高屋神社里宮。
観音寺市、稲積山の麓に鎮座。
式内社 高屋神社に比定される神社(の里宮)。
境内
一の鳥居
狛犬
参道石段
二の鳥居
狛犬
手水舎
社殿
社殿
扁額
境内社等
祠群
御本殿遥拝所
後方に聳える稲積山
後述の通り、稲積山中腹に中宮、山頂に本宮が鎮座。手前に見える道が参道です。
本宮からの眺望は素晴らしく、社前に建つ鳥居は天空の鳥居といわれているのだとか。
別方向から山頂付近まで車道(多少狭いけれど、ちゃんとした舗装路)があるので、天空の鳥居は見たいけど登山したくないという方におすすめ。
ルートはアクセス項参照。
境内右手に淡嶋神社
扁額
稲積本館
社務所
2019年8月に社務所脇に設置された、「結城友奈は勇者である」のラッピング自販機
私の参拝前日に置かれたようで(全く知らずに来ましたが)、見に来ている人たちがいました。
由緒
祭神は邇々杵命・保食命・咲夜比女命で延喜式の神名帳(平安時代)に「讃岐国刈田郡高屋神社」とあり、延喜式内社讃岐二十四社の一社である。この社は当初稲積山頂にあったのを一六〇〇年頃に、山の中腹に移し、さらに一七六〇年頃に山麓に移したが、里人はその祟をおそれ、一八三一年に山頂の旧地に再び本殿を造営した。山の名をとり稲積社とも呼んでいる。
大祭は四月第二土・日曜日に行われている。
創建時期は不詳。
三代実録 貞観6年10月15日戊辰条に「讃岐国正六位上高屋粟井神…従五位下」とあります。
ただしこの箇所は本によって「高屋粟井神」と「屋栗神」と相違があります。
前者の場合、当社と粟井神社を指すと思われます。
後者の場合、高松市牟礼町の八栗寺(四国八十八箇所第85番札所)を指すようです。
『増補六国史巻九 三代実録巻上』の上掲条の注記に、「高屋粟井神、秘本閣本前本何れも屋栗神とあり苅田郡に高屋神社粟井神社あるより後人私意を以て高及井字を補ひ栗を粟と改めしなるべし按に木田郡に八栗山八栗寺あれば屋栗神は此地に由ある神なるべし」とあるため。

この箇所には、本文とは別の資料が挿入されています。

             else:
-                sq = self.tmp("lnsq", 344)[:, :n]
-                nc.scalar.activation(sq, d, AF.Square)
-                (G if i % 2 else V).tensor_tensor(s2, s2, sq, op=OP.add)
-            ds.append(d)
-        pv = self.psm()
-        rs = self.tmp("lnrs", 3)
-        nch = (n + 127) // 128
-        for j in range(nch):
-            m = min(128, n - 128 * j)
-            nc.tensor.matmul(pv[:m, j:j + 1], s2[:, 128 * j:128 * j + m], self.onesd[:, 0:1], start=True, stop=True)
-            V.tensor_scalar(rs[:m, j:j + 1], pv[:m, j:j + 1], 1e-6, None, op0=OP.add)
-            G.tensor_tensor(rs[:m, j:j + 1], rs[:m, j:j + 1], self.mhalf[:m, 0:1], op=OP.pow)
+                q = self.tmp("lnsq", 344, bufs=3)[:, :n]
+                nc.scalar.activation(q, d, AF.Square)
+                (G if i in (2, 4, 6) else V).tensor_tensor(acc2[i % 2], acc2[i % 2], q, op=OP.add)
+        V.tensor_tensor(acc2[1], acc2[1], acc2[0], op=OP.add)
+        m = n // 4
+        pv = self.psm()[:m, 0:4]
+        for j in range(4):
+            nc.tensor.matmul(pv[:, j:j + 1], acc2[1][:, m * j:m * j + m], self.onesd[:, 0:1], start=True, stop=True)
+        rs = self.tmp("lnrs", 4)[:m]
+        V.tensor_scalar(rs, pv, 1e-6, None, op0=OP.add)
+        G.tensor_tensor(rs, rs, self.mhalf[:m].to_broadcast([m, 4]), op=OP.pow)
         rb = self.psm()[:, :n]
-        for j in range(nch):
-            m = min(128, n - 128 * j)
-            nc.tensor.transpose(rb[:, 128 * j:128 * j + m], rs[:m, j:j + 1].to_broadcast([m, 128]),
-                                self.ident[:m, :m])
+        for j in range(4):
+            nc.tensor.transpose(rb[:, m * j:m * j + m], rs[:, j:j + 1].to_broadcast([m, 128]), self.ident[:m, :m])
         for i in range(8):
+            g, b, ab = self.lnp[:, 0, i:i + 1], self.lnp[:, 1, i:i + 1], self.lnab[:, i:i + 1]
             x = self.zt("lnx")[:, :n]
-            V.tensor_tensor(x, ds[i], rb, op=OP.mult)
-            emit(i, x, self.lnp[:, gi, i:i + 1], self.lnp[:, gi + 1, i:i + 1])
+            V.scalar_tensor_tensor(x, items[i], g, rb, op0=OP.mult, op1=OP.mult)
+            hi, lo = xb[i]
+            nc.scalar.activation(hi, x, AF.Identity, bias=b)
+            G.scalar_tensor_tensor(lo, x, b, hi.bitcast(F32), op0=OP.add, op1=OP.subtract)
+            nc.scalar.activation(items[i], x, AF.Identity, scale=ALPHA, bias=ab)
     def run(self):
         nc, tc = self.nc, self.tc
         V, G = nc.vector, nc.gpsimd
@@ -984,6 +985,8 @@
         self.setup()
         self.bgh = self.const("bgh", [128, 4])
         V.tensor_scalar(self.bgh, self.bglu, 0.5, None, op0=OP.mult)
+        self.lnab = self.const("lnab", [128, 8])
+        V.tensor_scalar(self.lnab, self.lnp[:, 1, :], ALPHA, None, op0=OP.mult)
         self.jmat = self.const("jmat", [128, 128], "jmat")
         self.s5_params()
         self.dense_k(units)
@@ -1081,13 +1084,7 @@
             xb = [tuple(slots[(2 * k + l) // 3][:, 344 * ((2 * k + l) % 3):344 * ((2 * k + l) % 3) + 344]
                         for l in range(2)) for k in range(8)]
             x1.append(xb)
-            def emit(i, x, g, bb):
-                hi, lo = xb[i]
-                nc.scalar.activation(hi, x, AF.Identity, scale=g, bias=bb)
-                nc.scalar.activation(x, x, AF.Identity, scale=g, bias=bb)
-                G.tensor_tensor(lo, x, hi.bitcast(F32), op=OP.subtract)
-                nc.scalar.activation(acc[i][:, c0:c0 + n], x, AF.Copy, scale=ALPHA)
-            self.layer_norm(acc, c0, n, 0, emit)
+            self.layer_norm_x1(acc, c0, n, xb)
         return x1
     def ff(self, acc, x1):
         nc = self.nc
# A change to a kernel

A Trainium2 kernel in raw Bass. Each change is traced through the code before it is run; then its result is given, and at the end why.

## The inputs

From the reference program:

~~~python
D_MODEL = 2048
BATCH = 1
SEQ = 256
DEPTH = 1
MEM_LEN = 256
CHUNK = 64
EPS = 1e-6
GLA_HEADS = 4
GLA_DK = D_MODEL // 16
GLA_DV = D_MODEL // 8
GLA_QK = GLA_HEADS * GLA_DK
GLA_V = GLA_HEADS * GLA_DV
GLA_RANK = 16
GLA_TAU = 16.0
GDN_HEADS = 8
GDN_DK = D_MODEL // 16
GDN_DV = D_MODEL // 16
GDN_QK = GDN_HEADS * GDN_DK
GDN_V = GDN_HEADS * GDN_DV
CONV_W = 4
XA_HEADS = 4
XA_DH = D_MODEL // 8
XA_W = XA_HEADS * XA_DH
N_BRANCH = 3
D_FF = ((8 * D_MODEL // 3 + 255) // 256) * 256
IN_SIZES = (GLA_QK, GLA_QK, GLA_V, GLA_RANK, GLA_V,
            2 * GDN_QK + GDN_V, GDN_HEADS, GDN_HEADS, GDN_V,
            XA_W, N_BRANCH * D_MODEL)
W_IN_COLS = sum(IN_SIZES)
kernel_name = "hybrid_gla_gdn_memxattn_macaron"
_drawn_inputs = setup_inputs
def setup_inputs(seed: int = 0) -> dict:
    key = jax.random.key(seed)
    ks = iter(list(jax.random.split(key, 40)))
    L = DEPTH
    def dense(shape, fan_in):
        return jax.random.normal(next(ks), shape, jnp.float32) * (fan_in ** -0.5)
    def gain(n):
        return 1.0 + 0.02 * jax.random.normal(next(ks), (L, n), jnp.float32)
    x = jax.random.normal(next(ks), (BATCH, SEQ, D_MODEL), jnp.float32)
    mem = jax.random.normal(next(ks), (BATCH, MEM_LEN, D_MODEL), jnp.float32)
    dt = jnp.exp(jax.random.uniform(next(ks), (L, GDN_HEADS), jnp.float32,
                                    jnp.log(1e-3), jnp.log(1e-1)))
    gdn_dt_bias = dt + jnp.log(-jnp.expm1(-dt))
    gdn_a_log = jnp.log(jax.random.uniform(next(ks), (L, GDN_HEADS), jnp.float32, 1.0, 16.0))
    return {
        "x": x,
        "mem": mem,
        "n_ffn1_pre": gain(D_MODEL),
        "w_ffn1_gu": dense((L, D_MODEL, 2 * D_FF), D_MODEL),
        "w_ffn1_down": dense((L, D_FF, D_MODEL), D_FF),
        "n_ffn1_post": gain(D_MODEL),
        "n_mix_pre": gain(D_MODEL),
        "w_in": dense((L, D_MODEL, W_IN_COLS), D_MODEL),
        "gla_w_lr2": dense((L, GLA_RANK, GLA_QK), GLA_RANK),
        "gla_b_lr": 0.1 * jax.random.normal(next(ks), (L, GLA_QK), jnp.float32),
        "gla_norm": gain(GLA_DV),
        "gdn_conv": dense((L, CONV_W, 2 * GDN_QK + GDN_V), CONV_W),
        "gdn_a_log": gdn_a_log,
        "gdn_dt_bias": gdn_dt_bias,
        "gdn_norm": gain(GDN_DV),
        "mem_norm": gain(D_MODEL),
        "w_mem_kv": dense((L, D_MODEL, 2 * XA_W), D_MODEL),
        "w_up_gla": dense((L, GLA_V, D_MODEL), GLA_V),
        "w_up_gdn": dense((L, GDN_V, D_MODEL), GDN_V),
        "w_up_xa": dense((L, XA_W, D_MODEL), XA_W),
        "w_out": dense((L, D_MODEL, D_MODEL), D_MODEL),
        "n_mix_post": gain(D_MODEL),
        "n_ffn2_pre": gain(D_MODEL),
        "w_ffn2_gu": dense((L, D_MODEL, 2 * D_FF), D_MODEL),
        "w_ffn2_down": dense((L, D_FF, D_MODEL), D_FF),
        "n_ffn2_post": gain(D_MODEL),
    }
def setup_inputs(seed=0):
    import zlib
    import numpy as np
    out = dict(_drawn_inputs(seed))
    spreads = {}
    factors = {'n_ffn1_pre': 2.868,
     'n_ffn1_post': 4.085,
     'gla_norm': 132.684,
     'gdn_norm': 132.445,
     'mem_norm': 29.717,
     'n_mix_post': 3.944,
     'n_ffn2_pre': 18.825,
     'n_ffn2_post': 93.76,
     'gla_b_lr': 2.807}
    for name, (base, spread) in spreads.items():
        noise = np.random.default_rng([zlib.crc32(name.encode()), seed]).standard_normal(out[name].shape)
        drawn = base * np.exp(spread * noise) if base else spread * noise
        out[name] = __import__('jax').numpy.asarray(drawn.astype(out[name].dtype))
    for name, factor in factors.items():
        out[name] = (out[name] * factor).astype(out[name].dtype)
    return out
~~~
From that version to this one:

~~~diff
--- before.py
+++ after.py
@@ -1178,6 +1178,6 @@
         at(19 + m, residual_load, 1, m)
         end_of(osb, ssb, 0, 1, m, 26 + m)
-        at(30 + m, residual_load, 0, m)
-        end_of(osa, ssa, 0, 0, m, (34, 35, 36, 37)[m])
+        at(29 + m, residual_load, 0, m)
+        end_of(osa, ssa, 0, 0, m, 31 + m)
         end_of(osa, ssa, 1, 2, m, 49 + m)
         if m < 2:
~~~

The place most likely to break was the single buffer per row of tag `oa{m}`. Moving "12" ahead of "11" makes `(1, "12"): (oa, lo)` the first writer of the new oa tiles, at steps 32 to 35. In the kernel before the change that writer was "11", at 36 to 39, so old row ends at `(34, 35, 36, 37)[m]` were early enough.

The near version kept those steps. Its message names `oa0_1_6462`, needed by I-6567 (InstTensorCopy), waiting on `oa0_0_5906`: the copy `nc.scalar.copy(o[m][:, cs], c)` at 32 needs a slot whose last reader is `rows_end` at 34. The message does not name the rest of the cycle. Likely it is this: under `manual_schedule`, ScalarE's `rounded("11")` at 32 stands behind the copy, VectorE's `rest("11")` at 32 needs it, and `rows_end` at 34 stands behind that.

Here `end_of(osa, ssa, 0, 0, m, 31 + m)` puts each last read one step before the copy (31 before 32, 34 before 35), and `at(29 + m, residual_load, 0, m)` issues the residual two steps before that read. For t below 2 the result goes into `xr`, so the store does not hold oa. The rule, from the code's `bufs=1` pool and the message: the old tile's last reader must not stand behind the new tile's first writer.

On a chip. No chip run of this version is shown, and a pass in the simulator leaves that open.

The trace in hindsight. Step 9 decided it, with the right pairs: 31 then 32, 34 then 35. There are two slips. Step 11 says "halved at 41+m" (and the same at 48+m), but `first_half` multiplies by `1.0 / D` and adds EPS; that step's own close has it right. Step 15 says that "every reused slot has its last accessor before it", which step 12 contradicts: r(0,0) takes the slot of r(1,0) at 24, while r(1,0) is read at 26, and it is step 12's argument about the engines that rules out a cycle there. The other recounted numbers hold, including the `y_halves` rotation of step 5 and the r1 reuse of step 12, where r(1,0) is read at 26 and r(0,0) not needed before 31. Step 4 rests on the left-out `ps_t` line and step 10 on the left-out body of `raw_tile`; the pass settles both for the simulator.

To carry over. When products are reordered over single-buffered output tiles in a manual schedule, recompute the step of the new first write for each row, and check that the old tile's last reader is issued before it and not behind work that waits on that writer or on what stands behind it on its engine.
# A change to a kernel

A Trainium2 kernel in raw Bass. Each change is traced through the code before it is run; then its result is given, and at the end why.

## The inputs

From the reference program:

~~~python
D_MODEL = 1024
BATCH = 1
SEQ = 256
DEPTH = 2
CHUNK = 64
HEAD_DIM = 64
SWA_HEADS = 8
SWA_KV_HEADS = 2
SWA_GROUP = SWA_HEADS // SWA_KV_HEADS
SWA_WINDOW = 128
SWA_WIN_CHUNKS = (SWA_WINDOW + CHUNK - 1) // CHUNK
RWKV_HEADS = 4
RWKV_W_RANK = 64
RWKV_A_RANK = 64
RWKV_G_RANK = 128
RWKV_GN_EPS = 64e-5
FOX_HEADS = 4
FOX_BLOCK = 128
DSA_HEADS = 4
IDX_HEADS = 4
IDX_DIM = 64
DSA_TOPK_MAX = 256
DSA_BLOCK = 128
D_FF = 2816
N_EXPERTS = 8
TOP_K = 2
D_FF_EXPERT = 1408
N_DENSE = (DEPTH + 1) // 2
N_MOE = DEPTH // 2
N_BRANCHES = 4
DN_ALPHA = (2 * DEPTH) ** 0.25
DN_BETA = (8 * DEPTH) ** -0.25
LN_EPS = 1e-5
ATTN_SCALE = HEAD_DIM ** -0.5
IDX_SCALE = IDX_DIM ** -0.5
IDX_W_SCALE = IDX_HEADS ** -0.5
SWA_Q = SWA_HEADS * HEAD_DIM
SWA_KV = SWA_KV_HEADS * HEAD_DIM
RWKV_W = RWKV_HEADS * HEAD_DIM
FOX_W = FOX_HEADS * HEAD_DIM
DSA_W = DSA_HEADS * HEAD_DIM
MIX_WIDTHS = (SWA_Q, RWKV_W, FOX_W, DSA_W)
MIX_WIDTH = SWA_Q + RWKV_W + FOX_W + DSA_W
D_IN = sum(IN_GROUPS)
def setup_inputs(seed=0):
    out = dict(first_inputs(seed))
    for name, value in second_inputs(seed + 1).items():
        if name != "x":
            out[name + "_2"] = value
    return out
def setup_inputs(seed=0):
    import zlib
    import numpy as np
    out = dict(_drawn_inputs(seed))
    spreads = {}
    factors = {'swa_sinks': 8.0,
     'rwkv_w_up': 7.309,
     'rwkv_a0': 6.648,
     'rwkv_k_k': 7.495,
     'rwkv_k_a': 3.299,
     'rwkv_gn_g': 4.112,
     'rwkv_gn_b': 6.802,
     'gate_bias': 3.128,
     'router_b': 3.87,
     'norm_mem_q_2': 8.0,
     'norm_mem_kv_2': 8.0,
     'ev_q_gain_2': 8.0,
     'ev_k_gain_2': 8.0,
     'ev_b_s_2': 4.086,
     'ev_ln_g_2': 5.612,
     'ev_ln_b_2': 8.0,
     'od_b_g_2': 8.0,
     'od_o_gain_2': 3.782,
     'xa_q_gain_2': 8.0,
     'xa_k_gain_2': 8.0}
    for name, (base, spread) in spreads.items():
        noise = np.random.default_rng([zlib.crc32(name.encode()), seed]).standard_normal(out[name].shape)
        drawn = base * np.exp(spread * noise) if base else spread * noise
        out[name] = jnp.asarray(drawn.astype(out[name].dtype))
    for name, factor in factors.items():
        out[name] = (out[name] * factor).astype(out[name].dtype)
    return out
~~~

なお、現在八栗寺境内に(境内案内を見る限りは)神社はありません。一応後方の五剣山にいくつか祠があるようですが、一般入山禁止。『新撰讃岐国風土記』では五剣山南岳山頂の天照大神の祠としているようですが、現存するか不明。
同書 貞観9年5月17日には「授讃岐国正六位上高家神従五位下」とありますが、この高家神はどうやら当社ではなく、坂出市高屋町にある高家神社のことを指すのではないかとされているようです。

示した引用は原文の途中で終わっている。